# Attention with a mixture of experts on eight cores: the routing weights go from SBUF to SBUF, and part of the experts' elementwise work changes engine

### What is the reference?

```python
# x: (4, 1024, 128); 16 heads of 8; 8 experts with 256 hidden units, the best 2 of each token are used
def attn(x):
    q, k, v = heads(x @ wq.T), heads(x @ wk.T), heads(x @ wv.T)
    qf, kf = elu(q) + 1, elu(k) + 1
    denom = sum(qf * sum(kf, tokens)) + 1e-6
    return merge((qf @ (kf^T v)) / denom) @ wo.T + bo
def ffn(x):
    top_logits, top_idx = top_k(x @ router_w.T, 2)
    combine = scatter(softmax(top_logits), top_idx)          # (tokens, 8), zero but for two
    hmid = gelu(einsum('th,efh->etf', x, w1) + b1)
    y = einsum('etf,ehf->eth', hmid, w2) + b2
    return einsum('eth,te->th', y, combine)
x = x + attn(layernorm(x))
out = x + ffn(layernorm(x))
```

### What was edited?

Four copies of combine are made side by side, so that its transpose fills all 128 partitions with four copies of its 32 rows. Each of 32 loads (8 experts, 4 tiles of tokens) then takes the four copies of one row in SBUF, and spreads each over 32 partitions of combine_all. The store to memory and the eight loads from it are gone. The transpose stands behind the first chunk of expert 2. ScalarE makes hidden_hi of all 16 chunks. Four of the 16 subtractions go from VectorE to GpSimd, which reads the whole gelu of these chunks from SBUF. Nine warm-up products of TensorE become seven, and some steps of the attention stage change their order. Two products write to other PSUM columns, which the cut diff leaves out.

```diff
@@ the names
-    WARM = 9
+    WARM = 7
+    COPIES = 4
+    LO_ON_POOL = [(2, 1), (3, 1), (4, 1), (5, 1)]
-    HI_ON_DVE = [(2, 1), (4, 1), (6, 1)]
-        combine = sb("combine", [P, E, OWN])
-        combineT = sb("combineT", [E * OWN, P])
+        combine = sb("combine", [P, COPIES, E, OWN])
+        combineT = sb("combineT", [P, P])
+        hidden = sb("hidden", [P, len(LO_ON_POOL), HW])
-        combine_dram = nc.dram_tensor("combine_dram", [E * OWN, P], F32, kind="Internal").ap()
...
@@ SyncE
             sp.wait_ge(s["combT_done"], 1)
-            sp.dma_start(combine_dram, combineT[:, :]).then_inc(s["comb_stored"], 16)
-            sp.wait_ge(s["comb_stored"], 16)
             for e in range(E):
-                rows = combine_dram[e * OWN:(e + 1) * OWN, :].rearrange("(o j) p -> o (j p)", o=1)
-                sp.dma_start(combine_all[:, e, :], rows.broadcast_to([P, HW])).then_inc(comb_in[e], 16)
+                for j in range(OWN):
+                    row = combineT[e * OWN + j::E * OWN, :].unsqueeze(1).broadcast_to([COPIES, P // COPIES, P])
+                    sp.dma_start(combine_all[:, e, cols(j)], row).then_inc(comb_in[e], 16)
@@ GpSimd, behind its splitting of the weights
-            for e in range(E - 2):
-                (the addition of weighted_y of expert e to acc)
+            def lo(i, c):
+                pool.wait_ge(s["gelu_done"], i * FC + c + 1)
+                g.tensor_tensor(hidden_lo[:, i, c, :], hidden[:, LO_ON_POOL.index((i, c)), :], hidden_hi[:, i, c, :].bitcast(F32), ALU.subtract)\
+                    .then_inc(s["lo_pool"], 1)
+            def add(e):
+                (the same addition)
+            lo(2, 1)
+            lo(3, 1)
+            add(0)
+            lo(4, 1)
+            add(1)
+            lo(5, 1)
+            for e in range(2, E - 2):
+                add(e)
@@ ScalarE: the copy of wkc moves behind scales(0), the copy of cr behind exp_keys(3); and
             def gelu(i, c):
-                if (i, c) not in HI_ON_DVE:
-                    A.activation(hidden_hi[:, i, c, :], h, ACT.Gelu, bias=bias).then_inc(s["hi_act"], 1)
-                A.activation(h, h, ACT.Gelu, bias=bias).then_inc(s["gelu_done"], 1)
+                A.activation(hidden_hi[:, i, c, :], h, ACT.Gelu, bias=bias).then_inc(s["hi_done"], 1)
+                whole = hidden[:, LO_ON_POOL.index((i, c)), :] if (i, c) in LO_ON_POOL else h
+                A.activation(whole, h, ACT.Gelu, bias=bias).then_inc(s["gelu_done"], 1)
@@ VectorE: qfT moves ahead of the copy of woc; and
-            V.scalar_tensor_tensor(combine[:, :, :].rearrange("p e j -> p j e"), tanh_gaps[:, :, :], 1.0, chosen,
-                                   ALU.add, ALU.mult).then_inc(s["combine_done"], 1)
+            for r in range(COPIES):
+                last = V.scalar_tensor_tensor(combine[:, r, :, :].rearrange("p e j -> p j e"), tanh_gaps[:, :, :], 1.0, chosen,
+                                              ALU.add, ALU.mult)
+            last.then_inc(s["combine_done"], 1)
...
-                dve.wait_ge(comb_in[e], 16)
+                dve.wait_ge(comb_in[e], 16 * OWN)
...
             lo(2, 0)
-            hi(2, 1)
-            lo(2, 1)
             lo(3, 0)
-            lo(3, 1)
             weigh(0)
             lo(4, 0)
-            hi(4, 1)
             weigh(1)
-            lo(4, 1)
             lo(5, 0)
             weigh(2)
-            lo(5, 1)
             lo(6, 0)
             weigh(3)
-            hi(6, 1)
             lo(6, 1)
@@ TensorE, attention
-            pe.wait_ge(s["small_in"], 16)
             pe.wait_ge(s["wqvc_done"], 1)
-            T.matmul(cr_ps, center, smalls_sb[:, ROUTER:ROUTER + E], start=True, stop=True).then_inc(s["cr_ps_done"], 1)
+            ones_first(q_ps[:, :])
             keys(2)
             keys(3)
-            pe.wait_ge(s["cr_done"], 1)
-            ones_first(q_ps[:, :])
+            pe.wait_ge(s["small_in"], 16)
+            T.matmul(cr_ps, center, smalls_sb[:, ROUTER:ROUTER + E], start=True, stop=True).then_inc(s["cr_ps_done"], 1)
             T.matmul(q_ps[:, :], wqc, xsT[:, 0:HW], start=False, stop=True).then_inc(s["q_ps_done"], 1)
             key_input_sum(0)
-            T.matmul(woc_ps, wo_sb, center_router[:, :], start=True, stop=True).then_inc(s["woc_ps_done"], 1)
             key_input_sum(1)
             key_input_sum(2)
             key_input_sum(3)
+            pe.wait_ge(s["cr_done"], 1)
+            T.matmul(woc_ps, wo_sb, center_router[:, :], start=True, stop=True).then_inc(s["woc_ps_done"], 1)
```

⁂

* **What the task asks**:
When the word "combineT" shows up in a line of the entries, report that line.

* **Response**:
-        combineT = sb("combineT", [E * OWN, P])
+        combineT = sb("combineT", [P, P])
-            sp.dma_start(combine_dram, combineT[:, :]).then_inc(s["comb_stored"], 16)
+                    row = combineT[e * OWN + j::E * OWN, :].unsqueeze(1).broadcast_to([COPIES, P // COPIES, P])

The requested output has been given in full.